Menzie Chinn, taking his turn over at Econbrowser, asks the question "How well are workers doing?"  His answer, to quote pgl at Angry Bear, is "not as great as advertised."  I'm no expert on advertising, but I have waded into these waters before, and have become sufficiently immersed to know that the numbers have become pretty slippery. 

One of Menzie's points is that labor's share of income -- measured by the ratio of paid compensation to gross domestic product -- has fallen way off its 1967-2005 average:


Short_labor_share

That picture is fairly compelling, but it loses some of its bite with slightly longer perspective.  Here's the same picture, this time for the entire period since 1967:


Long_labor_share

The last couple of years look strange only when compared with the immediately preceding years -- which themselves look like an aberration in the period after the great disinflation of the early 1980s.  The labor share calculated by the Bureau of Labor Statistics is a wee bit more favorable to the proposition that workers took it on the chin the last couple of years...


Bls_labor_share_1

... but it is still not clear that this expansion is progressing much differently than the last one.  And, really, this is just where the trouble begins.  My colleagues Paul Gomme and Peter Rupert explain:

... the “historic lows” in labor’s share are observed only in the nonfarm business sector series produced by the Bureau of Labor Statistics. Other measures of labor’s share—for example, for the nonfinancial corporate business sector or the macroeconomy more broadly—are currently near their averages over the last several decades.

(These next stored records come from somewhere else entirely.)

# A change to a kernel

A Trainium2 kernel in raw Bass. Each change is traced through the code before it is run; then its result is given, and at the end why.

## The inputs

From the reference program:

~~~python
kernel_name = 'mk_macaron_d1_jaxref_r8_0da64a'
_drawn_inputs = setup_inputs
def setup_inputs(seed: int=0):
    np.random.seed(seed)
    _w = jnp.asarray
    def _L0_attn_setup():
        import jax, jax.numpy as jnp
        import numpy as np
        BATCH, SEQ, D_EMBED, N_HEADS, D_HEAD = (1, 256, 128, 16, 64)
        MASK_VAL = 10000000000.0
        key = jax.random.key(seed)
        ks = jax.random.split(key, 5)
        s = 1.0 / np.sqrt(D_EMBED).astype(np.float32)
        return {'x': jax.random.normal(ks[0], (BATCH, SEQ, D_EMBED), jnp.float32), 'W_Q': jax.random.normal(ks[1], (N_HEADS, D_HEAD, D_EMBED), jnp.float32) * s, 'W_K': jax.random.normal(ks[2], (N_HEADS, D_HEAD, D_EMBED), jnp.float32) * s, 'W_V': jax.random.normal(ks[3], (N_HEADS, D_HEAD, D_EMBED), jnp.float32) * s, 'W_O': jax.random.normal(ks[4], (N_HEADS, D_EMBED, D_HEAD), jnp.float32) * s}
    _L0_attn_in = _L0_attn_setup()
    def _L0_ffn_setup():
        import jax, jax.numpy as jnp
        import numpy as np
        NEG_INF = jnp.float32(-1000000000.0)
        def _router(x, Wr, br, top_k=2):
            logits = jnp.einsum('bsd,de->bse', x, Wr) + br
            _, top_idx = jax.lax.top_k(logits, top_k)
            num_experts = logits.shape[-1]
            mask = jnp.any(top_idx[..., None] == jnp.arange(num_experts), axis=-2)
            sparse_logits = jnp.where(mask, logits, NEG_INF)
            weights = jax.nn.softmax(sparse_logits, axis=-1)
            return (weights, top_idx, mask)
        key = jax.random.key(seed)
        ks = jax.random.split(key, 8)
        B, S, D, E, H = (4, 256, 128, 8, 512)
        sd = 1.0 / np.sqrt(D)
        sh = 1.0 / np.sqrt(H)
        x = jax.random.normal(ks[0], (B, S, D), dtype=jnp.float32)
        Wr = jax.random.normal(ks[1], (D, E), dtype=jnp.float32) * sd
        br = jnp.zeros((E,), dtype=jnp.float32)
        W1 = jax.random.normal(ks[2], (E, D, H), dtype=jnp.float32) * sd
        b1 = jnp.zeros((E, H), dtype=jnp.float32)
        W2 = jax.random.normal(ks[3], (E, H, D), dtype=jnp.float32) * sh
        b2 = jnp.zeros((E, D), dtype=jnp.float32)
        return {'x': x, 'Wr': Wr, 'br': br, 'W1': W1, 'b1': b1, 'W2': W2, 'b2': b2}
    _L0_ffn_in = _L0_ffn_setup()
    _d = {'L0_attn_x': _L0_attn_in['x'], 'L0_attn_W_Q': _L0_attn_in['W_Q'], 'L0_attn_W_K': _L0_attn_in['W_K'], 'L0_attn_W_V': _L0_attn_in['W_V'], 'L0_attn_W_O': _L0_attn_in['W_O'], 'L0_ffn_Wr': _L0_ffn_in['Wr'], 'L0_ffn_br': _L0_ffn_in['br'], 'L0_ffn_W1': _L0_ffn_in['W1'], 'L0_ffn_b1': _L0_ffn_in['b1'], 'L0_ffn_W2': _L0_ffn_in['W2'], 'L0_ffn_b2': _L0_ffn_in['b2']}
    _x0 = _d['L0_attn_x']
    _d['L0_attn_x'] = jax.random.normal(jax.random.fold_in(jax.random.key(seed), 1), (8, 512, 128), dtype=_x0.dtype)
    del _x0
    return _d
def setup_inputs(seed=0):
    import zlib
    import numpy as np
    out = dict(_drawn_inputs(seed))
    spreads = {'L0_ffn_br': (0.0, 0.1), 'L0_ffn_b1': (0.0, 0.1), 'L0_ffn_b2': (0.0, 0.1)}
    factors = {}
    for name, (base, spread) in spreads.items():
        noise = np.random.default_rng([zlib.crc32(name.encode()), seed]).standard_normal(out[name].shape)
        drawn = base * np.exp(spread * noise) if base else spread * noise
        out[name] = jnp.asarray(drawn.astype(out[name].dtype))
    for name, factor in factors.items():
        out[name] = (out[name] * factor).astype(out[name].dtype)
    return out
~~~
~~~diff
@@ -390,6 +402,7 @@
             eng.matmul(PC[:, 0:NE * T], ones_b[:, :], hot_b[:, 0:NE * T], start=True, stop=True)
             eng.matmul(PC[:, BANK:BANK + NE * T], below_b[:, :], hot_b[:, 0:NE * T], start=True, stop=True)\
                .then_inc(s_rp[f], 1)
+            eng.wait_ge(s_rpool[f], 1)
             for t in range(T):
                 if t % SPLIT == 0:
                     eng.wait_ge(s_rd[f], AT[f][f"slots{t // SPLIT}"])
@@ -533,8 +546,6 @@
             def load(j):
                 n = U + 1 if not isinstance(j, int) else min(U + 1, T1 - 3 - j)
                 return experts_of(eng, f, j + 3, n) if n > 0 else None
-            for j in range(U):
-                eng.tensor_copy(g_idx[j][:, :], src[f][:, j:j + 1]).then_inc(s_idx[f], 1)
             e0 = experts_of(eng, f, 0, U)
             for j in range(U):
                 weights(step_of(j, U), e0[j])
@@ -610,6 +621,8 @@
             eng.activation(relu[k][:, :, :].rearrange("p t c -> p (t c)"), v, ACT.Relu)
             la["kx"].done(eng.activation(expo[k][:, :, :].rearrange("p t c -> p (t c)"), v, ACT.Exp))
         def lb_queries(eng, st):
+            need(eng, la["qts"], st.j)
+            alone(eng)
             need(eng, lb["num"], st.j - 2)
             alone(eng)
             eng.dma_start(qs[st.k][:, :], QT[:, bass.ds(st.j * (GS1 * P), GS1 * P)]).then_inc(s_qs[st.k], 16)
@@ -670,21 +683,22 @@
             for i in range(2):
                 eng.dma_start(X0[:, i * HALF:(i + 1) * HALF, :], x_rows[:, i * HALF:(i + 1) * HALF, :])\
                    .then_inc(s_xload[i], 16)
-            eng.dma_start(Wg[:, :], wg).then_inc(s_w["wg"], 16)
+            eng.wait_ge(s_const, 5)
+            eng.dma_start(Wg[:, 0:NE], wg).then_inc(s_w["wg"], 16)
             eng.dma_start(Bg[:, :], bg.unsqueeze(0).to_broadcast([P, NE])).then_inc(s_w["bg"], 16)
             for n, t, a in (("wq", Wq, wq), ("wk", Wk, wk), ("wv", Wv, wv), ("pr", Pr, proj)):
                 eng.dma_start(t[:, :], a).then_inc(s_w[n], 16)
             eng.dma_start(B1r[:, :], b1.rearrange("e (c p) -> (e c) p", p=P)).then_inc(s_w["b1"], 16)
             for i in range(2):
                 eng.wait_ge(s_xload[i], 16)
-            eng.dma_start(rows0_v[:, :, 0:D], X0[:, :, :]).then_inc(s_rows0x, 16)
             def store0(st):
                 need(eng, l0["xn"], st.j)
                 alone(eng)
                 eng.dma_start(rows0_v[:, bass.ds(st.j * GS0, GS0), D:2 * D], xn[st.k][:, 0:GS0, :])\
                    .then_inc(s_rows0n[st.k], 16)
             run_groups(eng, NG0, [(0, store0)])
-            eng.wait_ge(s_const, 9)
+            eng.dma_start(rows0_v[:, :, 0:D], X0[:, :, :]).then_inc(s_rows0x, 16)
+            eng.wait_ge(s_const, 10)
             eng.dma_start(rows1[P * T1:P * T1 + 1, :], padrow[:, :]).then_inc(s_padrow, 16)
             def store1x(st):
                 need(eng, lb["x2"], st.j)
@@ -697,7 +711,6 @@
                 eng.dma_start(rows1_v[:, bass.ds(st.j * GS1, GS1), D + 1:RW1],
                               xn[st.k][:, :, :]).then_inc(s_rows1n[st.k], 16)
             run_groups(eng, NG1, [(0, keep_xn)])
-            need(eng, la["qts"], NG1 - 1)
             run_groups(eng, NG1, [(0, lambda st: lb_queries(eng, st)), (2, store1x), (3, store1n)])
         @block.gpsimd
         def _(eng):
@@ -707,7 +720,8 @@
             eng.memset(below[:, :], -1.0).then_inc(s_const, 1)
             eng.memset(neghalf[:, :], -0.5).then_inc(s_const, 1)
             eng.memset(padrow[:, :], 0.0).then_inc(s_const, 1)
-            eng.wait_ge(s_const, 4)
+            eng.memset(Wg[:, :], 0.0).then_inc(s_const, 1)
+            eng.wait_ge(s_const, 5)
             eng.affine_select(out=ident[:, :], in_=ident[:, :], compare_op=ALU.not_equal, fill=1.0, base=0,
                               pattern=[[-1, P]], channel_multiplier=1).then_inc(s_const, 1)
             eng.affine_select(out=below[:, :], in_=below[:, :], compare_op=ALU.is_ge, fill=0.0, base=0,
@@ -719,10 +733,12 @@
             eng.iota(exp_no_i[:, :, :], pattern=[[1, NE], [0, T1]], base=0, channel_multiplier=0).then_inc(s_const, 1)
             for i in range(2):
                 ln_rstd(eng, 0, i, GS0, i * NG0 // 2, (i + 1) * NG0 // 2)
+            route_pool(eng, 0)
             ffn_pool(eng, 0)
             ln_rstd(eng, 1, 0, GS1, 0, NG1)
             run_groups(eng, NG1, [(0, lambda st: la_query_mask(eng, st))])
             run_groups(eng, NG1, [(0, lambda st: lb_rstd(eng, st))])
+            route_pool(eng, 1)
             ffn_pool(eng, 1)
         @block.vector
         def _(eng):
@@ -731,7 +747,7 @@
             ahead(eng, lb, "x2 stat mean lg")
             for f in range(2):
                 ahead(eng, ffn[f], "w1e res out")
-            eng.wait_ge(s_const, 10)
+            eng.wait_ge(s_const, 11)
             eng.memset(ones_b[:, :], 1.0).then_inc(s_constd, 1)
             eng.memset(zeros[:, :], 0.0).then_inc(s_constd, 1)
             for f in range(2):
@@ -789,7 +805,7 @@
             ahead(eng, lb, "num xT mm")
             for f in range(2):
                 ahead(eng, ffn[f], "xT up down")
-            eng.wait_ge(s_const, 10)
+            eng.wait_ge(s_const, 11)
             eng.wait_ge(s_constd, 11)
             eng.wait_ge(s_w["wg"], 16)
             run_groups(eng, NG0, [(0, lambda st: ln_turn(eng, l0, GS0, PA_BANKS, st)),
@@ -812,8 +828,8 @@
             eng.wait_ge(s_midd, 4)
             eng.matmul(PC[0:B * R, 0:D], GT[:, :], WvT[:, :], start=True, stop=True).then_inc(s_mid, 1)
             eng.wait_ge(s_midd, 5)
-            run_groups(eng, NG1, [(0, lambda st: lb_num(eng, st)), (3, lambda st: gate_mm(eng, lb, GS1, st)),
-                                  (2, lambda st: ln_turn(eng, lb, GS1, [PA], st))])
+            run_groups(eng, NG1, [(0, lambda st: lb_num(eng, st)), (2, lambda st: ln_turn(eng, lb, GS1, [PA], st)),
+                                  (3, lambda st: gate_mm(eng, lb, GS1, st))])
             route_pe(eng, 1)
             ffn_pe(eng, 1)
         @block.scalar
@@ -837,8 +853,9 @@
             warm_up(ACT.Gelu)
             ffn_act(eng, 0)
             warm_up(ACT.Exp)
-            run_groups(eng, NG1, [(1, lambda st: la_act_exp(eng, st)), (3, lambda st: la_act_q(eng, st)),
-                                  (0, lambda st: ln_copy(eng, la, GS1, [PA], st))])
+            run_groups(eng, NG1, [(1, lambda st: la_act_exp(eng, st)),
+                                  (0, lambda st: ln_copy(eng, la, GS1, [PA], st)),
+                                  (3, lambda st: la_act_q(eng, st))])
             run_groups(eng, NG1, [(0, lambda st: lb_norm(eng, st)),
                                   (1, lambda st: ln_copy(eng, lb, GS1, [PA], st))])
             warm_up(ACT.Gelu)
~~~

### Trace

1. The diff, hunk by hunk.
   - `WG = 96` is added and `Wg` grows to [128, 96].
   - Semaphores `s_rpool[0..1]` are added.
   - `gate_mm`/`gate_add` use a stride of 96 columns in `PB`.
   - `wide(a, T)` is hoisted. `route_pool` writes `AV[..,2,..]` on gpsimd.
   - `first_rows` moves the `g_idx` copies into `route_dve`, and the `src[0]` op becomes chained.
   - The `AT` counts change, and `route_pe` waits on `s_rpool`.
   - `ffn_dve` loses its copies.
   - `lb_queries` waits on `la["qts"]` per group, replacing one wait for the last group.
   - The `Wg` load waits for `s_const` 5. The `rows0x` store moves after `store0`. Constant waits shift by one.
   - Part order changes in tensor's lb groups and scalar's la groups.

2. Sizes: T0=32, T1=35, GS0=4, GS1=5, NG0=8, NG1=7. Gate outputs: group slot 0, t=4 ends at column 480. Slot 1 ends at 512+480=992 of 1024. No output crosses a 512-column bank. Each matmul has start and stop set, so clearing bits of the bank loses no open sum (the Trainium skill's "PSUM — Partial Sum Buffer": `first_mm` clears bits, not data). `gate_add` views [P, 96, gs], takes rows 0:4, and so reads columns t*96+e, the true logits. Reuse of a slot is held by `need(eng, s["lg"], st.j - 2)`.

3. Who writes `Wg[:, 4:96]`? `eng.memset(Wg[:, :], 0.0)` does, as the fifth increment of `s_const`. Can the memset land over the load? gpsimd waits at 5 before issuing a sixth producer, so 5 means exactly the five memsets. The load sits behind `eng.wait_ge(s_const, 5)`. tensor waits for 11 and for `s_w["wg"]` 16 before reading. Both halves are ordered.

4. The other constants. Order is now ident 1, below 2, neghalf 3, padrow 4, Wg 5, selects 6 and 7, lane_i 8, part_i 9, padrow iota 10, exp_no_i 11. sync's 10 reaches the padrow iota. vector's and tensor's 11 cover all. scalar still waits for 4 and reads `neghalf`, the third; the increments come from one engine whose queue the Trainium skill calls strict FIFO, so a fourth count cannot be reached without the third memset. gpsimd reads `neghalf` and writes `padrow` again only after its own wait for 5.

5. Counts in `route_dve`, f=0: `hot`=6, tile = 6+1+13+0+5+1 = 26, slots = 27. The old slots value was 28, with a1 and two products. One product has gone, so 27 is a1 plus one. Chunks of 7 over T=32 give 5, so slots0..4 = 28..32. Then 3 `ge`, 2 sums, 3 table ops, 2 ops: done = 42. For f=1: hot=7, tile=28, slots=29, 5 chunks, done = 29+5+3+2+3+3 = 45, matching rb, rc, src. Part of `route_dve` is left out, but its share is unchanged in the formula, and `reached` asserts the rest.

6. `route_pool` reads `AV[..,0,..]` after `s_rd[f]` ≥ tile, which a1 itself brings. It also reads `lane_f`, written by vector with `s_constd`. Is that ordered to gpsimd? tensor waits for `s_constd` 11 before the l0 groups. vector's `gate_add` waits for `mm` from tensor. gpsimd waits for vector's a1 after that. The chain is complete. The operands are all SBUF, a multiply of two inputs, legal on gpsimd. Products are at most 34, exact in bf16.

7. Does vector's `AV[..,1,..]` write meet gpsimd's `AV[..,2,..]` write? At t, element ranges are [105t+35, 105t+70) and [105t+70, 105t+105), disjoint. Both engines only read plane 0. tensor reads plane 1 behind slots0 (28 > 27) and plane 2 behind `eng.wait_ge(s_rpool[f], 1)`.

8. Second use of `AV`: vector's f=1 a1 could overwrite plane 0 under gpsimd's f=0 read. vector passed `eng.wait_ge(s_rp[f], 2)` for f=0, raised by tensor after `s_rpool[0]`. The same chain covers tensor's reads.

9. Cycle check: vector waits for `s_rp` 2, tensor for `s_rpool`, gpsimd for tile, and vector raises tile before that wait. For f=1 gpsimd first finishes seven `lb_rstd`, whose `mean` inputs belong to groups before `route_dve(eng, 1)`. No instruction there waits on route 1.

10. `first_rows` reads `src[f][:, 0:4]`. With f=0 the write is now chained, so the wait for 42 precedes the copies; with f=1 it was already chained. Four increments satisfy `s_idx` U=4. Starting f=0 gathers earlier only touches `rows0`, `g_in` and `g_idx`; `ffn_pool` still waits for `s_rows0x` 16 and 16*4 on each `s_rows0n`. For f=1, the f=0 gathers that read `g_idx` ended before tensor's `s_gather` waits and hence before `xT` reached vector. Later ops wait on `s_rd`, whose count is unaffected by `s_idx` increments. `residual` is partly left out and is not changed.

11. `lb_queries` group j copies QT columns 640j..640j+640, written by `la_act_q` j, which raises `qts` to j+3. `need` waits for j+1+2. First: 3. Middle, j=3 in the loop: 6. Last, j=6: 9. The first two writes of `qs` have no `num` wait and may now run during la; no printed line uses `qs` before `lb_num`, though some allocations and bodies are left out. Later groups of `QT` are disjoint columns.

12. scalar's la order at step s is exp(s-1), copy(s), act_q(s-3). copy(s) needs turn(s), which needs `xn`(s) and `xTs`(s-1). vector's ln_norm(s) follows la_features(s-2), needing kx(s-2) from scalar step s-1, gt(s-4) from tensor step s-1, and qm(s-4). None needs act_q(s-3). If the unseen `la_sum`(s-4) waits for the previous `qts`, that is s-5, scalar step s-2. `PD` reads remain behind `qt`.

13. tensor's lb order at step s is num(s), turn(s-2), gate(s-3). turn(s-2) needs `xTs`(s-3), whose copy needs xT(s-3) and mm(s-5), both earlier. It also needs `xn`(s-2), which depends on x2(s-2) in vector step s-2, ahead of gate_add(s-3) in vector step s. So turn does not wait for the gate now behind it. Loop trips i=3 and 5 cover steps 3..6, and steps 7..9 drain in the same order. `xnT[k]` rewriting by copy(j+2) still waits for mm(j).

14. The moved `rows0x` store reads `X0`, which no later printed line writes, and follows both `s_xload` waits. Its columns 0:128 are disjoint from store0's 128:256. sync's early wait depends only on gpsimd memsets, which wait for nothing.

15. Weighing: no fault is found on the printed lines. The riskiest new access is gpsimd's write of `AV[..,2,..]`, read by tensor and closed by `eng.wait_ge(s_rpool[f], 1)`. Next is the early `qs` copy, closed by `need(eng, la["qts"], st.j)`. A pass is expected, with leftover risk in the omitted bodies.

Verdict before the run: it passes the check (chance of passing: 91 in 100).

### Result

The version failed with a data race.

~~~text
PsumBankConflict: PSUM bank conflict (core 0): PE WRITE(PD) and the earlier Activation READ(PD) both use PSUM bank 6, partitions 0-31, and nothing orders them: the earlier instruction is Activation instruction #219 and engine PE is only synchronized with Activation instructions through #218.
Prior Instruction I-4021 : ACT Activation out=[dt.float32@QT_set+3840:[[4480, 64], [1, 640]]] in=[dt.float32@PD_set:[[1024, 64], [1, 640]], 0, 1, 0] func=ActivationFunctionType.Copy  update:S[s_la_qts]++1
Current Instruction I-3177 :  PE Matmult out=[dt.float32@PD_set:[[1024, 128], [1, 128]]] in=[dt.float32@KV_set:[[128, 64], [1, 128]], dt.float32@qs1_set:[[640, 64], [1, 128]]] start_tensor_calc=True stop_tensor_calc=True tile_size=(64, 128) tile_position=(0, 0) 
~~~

Those alternative measures are ones that avoid, for example, the problems associated with allocating rental income and proprietor's income between labor and capital.  (In other words, they avoid imputing things that we don't observe.)

To me, the labor market remains something of a mystery.  The crux of Menzie's post -- and pgl's endorsement -- is that employment growth, the returns to labor, and so on have been less than they should have been. But I still wonder -- what should they have been?